▶ [What you have to do]
Search the data for the string "message" and gather each line it is in.

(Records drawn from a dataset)
=======

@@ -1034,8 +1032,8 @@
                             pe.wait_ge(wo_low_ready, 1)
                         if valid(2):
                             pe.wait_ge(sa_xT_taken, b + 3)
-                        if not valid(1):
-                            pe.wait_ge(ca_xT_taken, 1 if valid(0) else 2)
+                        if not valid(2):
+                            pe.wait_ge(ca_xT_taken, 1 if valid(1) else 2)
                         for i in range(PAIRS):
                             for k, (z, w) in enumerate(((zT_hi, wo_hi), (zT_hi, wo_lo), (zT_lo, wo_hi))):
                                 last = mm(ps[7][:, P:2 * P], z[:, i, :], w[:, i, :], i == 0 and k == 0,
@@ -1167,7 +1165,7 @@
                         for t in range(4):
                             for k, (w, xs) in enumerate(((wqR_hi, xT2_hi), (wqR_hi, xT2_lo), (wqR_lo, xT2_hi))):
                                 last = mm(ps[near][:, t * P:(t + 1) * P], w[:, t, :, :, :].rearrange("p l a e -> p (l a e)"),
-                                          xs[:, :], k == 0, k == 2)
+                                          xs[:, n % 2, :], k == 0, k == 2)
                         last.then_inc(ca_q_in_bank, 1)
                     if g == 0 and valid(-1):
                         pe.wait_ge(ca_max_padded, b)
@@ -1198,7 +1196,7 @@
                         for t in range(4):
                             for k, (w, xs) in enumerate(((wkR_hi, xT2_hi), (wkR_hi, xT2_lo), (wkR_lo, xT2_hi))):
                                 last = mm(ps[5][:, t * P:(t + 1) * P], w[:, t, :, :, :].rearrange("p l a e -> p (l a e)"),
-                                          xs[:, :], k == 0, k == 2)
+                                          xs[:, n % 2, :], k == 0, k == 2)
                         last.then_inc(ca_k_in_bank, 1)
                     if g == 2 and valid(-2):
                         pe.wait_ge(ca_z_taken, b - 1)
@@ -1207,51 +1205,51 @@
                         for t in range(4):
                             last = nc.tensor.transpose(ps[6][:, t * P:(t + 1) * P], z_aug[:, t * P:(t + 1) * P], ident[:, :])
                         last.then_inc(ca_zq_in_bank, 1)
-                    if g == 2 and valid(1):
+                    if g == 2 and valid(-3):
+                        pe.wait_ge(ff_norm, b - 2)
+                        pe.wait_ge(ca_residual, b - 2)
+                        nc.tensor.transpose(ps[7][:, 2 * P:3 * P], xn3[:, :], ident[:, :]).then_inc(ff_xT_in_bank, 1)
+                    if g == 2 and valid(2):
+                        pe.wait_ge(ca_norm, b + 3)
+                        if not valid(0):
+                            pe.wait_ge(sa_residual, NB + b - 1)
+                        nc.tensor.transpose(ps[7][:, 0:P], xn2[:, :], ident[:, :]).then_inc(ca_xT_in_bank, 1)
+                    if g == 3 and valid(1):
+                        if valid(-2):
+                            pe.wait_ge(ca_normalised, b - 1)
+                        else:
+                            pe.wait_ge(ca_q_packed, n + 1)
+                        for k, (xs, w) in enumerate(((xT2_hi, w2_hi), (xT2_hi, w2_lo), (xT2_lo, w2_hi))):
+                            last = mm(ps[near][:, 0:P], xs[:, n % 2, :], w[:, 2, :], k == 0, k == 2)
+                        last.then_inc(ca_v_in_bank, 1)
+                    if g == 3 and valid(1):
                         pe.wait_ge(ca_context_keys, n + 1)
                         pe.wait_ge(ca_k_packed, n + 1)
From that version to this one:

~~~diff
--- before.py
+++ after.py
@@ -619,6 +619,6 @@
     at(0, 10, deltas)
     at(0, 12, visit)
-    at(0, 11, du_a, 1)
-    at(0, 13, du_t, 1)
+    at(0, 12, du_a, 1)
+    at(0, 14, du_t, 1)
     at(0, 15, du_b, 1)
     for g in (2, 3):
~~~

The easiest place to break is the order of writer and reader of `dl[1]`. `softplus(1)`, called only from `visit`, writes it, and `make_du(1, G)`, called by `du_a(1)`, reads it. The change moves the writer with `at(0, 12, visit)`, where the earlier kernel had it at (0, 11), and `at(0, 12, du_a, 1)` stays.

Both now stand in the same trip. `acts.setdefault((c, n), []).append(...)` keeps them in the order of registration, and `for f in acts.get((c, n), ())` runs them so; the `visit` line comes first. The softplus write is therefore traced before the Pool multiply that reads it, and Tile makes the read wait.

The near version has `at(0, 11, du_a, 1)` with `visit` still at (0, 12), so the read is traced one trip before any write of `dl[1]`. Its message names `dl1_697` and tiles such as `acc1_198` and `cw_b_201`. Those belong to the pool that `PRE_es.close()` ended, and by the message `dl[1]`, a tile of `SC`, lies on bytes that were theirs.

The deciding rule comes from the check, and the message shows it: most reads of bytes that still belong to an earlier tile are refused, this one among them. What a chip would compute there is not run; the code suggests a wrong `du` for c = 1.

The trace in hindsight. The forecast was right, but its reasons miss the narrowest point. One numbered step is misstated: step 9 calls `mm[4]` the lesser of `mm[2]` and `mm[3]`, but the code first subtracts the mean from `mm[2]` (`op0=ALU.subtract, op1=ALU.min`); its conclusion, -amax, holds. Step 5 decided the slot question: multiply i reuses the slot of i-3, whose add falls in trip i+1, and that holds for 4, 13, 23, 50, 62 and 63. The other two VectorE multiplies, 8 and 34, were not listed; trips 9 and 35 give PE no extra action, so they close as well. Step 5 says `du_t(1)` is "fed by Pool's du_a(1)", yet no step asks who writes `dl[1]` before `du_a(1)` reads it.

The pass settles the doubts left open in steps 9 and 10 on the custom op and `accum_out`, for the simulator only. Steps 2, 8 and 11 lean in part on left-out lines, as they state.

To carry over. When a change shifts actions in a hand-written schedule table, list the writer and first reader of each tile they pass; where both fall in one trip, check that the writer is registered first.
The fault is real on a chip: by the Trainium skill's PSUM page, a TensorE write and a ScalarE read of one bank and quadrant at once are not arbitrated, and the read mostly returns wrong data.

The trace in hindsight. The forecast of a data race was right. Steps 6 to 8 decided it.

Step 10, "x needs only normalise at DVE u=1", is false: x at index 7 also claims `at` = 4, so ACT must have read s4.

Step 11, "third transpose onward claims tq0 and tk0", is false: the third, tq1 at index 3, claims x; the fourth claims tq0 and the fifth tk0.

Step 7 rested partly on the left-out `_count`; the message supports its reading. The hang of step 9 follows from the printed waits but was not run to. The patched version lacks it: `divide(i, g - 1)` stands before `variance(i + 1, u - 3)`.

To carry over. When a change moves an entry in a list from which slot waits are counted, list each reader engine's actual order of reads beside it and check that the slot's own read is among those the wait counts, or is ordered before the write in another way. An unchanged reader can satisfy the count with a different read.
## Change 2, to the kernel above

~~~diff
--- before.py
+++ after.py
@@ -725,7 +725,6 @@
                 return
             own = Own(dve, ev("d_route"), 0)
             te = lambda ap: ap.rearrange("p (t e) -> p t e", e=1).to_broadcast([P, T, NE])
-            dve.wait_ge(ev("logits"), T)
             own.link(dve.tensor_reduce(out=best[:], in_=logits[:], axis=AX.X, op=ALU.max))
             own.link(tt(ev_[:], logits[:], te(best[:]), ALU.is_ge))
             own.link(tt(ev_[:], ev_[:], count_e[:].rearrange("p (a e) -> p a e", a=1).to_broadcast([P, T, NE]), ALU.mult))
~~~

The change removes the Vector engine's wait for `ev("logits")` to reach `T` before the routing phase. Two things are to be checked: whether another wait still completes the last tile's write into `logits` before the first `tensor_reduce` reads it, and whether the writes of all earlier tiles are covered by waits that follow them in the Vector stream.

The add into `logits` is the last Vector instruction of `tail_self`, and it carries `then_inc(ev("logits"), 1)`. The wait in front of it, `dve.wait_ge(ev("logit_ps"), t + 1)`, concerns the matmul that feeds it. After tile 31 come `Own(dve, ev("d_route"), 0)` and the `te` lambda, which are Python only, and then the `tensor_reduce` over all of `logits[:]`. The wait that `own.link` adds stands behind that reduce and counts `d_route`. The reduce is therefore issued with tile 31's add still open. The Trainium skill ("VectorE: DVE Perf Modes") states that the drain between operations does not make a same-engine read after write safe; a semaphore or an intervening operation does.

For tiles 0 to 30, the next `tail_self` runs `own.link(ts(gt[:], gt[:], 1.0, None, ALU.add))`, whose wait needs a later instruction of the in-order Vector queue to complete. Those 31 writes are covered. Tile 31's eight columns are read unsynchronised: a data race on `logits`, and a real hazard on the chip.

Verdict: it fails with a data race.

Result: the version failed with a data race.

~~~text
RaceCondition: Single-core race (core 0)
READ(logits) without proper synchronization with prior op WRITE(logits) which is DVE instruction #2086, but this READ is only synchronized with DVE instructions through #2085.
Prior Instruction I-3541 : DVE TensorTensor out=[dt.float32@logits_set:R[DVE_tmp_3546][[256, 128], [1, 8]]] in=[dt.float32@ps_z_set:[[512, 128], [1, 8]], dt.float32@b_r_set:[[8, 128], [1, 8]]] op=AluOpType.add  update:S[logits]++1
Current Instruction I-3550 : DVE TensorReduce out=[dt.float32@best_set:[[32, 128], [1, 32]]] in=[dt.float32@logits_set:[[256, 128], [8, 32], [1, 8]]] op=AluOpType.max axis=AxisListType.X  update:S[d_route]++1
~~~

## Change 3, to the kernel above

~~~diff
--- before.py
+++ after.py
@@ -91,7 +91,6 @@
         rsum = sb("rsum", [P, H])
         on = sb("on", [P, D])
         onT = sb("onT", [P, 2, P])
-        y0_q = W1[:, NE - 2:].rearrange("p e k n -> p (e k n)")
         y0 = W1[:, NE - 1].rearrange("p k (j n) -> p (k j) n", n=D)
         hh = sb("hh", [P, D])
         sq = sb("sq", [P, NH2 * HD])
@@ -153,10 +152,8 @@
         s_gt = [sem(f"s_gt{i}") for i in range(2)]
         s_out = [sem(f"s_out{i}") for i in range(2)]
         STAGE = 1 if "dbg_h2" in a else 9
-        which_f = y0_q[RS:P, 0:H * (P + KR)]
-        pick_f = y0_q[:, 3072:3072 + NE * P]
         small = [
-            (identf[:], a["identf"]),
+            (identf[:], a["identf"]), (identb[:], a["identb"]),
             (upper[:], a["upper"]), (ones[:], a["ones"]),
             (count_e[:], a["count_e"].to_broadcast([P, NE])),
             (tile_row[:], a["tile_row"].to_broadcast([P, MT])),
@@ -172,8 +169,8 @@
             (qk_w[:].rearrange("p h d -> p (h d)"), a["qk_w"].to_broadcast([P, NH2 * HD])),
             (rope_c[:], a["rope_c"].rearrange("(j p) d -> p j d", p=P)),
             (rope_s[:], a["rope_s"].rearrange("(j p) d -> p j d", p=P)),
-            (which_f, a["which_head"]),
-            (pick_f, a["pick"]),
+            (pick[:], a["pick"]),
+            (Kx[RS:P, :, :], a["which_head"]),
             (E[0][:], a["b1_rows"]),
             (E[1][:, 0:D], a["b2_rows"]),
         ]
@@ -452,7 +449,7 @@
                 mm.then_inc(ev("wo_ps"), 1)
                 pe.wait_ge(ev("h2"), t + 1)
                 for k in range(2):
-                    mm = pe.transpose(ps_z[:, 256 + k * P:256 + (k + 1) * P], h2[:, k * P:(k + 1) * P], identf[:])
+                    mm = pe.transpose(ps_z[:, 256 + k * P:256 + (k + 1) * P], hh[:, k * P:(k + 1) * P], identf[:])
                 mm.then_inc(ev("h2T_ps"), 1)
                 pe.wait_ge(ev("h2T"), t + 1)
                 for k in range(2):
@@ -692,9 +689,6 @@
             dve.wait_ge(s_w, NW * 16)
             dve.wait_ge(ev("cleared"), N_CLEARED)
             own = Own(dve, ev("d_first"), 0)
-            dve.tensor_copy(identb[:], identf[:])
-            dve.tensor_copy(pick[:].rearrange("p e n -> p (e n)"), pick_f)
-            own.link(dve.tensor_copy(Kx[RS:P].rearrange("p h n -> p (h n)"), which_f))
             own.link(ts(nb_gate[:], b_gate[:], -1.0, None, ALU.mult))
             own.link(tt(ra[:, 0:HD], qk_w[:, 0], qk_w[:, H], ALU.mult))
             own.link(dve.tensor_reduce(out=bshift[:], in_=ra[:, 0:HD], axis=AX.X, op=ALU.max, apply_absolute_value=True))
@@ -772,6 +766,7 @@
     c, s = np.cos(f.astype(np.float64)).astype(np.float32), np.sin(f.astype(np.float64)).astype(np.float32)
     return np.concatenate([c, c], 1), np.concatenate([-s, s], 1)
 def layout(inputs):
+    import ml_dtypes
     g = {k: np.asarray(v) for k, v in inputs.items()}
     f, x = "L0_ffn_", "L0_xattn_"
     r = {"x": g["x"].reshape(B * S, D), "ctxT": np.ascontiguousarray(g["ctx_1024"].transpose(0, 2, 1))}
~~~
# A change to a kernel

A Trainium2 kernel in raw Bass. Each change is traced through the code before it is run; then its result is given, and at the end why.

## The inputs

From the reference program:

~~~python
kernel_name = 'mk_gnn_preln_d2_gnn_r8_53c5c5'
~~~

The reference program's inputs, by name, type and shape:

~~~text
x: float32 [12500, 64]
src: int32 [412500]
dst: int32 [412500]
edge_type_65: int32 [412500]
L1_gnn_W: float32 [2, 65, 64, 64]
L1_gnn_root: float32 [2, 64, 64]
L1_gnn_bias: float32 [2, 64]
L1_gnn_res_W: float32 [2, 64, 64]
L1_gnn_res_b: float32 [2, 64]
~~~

=======

▶ [Answer below]
The near version has `at(0, 11, du_a, 1)` with `visit` still at (0, 12), so the read is traced one trip before any write of `dl[1]`. Its message names `dl1_697` and tiles such as `acc1_198` and `cw_b_201`. Those belong to the pool that `PRE_es.close()` ended, and by the message `dl[1]`, a tile of `SC`, lies on bytes that were theirs.
The deciding rule comes from the check, and the message shows it: most reads of bytes that still belong to an earlier tile are refused, this one among them. What a chip would compute there is not run; the code suggests a wrong `du` for c = 1.
Step 7 rested partly on the left-out `_count`; the message supports its reading. The hang of step 9 follows from the printed waits but was not run to. The patched version lacks it: `divide(i, g - 1)` stands before `variance(i + 1, u - 3)`.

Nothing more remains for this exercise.